Task directions: Each record below should appear again exactly as written.

Dataset entries:
= Beginning of Section =
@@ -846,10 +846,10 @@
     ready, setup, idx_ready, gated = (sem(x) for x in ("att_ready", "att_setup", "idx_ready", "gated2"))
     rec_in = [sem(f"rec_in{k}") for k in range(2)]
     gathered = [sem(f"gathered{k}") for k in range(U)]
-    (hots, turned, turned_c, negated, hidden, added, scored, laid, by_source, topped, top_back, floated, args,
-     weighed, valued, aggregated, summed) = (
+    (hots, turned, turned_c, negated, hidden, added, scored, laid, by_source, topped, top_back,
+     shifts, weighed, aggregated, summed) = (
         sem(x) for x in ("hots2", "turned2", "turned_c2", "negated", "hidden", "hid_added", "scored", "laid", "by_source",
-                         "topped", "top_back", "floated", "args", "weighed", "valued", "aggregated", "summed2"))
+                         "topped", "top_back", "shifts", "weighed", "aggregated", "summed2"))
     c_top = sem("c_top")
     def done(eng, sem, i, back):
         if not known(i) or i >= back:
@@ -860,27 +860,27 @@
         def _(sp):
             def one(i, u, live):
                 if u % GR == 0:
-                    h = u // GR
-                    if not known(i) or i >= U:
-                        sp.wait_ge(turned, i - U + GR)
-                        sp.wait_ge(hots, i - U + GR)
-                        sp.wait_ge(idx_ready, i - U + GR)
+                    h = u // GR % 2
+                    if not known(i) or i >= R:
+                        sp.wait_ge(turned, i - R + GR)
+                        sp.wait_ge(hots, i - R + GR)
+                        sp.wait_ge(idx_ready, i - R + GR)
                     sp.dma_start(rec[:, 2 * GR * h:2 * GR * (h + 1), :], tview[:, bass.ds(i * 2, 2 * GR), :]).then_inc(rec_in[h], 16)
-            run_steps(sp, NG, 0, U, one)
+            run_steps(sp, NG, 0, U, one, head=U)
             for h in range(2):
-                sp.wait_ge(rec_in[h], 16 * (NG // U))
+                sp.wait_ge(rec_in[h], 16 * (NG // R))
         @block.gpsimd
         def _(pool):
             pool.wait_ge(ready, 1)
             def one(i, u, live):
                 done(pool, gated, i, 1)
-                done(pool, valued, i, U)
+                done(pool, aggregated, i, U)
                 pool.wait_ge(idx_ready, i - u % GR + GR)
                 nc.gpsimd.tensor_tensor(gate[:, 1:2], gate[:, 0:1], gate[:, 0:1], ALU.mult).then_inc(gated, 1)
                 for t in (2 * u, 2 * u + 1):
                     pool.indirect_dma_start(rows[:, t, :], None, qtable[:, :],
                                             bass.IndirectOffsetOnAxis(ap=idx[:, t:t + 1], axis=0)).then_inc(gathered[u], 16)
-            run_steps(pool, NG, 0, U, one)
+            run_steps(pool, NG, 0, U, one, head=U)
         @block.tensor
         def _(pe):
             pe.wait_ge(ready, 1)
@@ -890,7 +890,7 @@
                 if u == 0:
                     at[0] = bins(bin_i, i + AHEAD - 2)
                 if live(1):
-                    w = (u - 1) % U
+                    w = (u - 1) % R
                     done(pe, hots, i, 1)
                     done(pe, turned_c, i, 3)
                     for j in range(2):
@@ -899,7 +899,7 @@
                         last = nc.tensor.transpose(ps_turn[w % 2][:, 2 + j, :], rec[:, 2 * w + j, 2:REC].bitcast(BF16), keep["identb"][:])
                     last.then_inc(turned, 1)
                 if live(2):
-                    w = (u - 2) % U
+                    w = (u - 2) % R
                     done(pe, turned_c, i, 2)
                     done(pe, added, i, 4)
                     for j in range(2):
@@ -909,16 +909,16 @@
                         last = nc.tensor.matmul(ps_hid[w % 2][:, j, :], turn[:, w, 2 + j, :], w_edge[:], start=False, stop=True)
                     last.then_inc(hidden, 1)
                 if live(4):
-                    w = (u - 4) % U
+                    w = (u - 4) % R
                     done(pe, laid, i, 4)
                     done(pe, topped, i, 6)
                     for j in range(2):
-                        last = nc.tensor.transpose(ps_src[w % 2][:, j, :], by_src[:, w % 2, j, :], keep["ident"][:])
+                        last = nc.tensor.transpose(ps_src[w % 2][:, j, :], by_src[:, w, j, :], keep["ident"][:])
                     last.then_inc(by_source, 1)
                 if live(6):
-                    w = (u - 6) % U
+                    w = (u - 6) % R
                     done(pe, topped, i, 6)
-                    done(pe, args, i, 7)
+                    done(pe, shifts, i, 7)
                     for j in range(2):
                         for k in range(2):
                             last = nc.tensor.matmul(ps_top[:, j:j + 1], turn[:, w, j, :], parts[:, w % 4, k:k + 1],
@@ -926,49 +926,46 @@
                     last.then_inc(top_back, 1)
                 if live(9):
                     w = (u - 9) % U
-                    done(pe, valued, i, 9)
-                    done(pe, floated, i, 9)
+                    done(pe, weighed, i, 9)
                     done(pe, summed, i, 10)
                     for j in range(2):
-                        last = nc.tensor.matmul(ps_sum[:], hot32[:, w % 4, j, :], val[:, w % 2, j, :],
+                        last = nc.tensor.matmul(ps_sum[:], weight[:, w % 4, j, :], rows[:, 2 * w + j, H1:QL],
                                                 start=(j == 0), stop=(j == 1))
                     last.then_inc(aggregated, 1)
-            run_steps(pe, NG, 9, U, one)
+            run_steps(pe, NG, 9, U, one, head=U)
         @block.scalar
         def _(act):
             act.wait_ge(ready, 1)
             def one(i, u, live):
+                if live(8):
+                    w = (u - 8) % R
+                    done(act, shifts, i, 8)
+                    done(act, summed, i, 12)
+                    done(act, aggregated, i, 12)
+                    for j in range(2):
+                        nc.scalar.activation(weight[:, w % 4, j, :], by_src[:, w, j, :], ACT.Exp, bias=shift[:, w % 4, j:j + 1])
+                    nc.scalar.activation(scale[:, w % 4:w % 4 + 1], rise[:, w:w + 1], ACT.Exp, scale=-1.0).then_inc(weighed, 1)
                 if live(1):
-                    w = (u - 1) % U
= End of Section =
Exercise answer:
@@ -846,10 +846,10 @@
     ready, setup, idx_ready, gated = (sem(x) for x in ("att_ready", "att_setup", "idx_ready", "gated2"))
     rec_in = [sem(f"rec_in{k}") for k in range(2)]
     gathered = [sem(f"gathered{k}") for k in range(U)]
-    (hots, turned, turned_c, negated, hidden, added, scored, laid, by_source, topped, top_back, floated, args,
-     weighed, valued, aggregated, summed) = (
+    (hots, turned, turned_c, negated, hidden, added, scored, laid, by_source, topped, top_back,
+     shifts, weighed, aggregated, summed) = (
         sem(x) for x in ("hots2", "turned2", "turned_c2", "negated", "hidden", "hid_added", "scored", "laid", "by_source",
-                         "topped", "top_back", "floated", "args", "weighed", "valued", "aggregated", "summed2"))
+                         "topped", "top_back", "shifts", "weighed", "aggregated", "summed2"))
     c_top = sem("c_top")
     def done(eng, sem, i, back):
         if not known(i) or i >= back:
@@ -860,27 +860,27 @@
         def _(sp):
             def one(i, u, live):
                 if u % GR == 0:
-                    h = u // GR
-                    if not known(i) or i >= U:
-                        sp.wait_ge(turned, i - U + GR)
-                        sp.wait_ge(hots, i - U + GR)
-                        sp.wait_ge(idx_ready, i - U + GR)
+                    h = u // GR % 2
+                    if not known(i) or i >= R:
+                        sp.wait_ge(turned, i - R + GR)
+                        sp.wait_ge(hots, i - R + GR)
+                        sp.wait_ge(idx_ready, i - R + GR)
                     sp.dma_start(rec[:, 2 * GR * h:2 * GR * (h + 1), :], tview[:, bass.ds(i * 2, 2 * GR), :]).then_inc(rec_in[h], 16)
-            run_steps(sp, NG, 0, U, one)
+            run_steps(sp, NG, 0, U, one, head=U)
             for h in range(2):
-                sp.wait_ge(rec_in[h], 16 * (NG // U))
+                sp.wait_ge(rec_in[h], 16 * (NG // R))
         @block.gpsimd
         def _(pool):
             pool.wait_ge(ready, 1)
             def one(i, u, live):
                 done(pool, gated, i, 1)
-                done(pool, valued, i, U)
+                done(pool, aggregated, i, U)
                 pool.wait_ge(idx_ready, i - u % GR + GR)
                 nc.gpsimd.tensor_tensor(gate[:, 1:2], gate[:, 0:1], gate[:, 0:1], ALU.mult).then_inc(gated, 1)
                 for t in (2 * u, 2 * u + 1):
                     pool.indirect_dma_start(rows[:, t, :], None, qtable[:, :],
                                             bass.IndirectOffsetOnAxis(ap=idx[:, t:t + 1], axis=0)).then_inc(gathered[u], 16)
-            run_steps(pool, NG, 0, U, one)
+            run_steps(pool, NG, 0, U, one, head=U)
         @block.tensor
         def _(pe):
             pe.wait_ge(ready, 1)
@@ -890,7 +890,7 @@
                 if u == 0:
                     at[0] = bins(bin_i, i + AHEAD - 2)
                 if live(1):
-                    w = (u - 1) % U
+                    w = (u - 1) % R
                     done(pe, hots, i, 1)
                     done(pe, turned_c, i, 3)
                     for j in range(2):
@@ -899,7 +899,7 @@
                         last = nc.tensor.transpose(ps_turn[w % 2][:, 2 + j, :], rec[:, 2 * w + j, 2:REC].bitcast(BF16), keep["identb"][:])
                     last.then_inc(turned, 1)
                 if live(2):
-                    w = (u - 2) % U
+                    w = (u - 2) % R
                     done(pe, turned_c, i, 2)
                     done(pe, added, i, 4)
                     for j in range(2):
@@ -909,16 +909,16 @@
                         last = nc.tensor.matmul(ps_hid[w % 2][:, j, :], turn[:, w, 2 + j, :], w_edge[:], start=False, stop=True)
                     last.then_inc(hidden, 1)
                 if live(4):
-                    w = (u - 4) % U
+                    w = (u - 4) % R
                     done(pe, laid, i, 4)
                     done(pe, topped, i, 6)
                     for j in range(2):
-                        last = nc.tensor.transpose(ps_src[w % 2][:, j, :], by_src[:, w % 2, j, :], keep["ident"][:])
+                        last = nc.tensor.transpose(ps_src[w % 2][:, j, :], by_src[:, w, j, :], keep["ident"][:])
                     last.then_inc(by_source, 1)
                 if live(6):
-                    w = (u - 6) % U
+                    w = (u - 6) % R
                     done(pe, topped, i, 6)
-                    done(pe, args, i, 7)
+                    done(pe, shifts, i, 7)
                     for j in range(2):
                         for k in range(2):
                             last = nc.tensor.matmul(ps_top[:, j:j + 1], turn[:, w, j, :], parts[:, w % 4, k:k + 1],
@@ -926,49 +926,46 @@
                     last.then_inc(top_back, 1)
                 if live(9):
                     w = (u - 9) % U
-                    done(pe, valued, i, 9)
-                    done(pe, floated, i, 9)
+                    done(pe, weighed, i, 9)
                     done(pe, summed, i, 10)
                     for j in range(2):
-                        last = nc.tensor.matmul(ps_sum[:], hot32[:, w % 4, j, :], val[:, w % 2, j, :],
+                        last = nc.tensor.matmul(ps_sum[:], weight[:, w % 4, j, :], rows[:, 2 * w + j, H1:QL],
                                                 start=(j == 0), stop=(j == 1))
                     last.then_inc(aggregated, 1)
-            run_steps(pe, NG, 9, U, one)
+            run_steps(pe, NG, 9, U, one, head=U)
         @block.scalar
         def _(act):
             act.wait_ge(ready, 1)
             def one(i, u, live):
+                if live(8):
+                    w = (u - 8) % R
+                    done(act, shifts, i, 8)
+                    done(act, summed, i, 12)
+                    done(act, aggregated, i, 12)
+                    for j in range(2):
+                        nc.scalar.activation(weight[:, w % 4, j, :], by_src[:, w, j, :], ACT.Exp, bias=shift[:, w % 4, j:j + 1])
+                    nc.scalar.activation(scale[:, w % 4:w % 4 + 1], rise[:, w:w + 1], ACT.Exp, scale=-1.0).then_inc(weighed, 1)
                 if live(1):
-                    w = (u - 1) % U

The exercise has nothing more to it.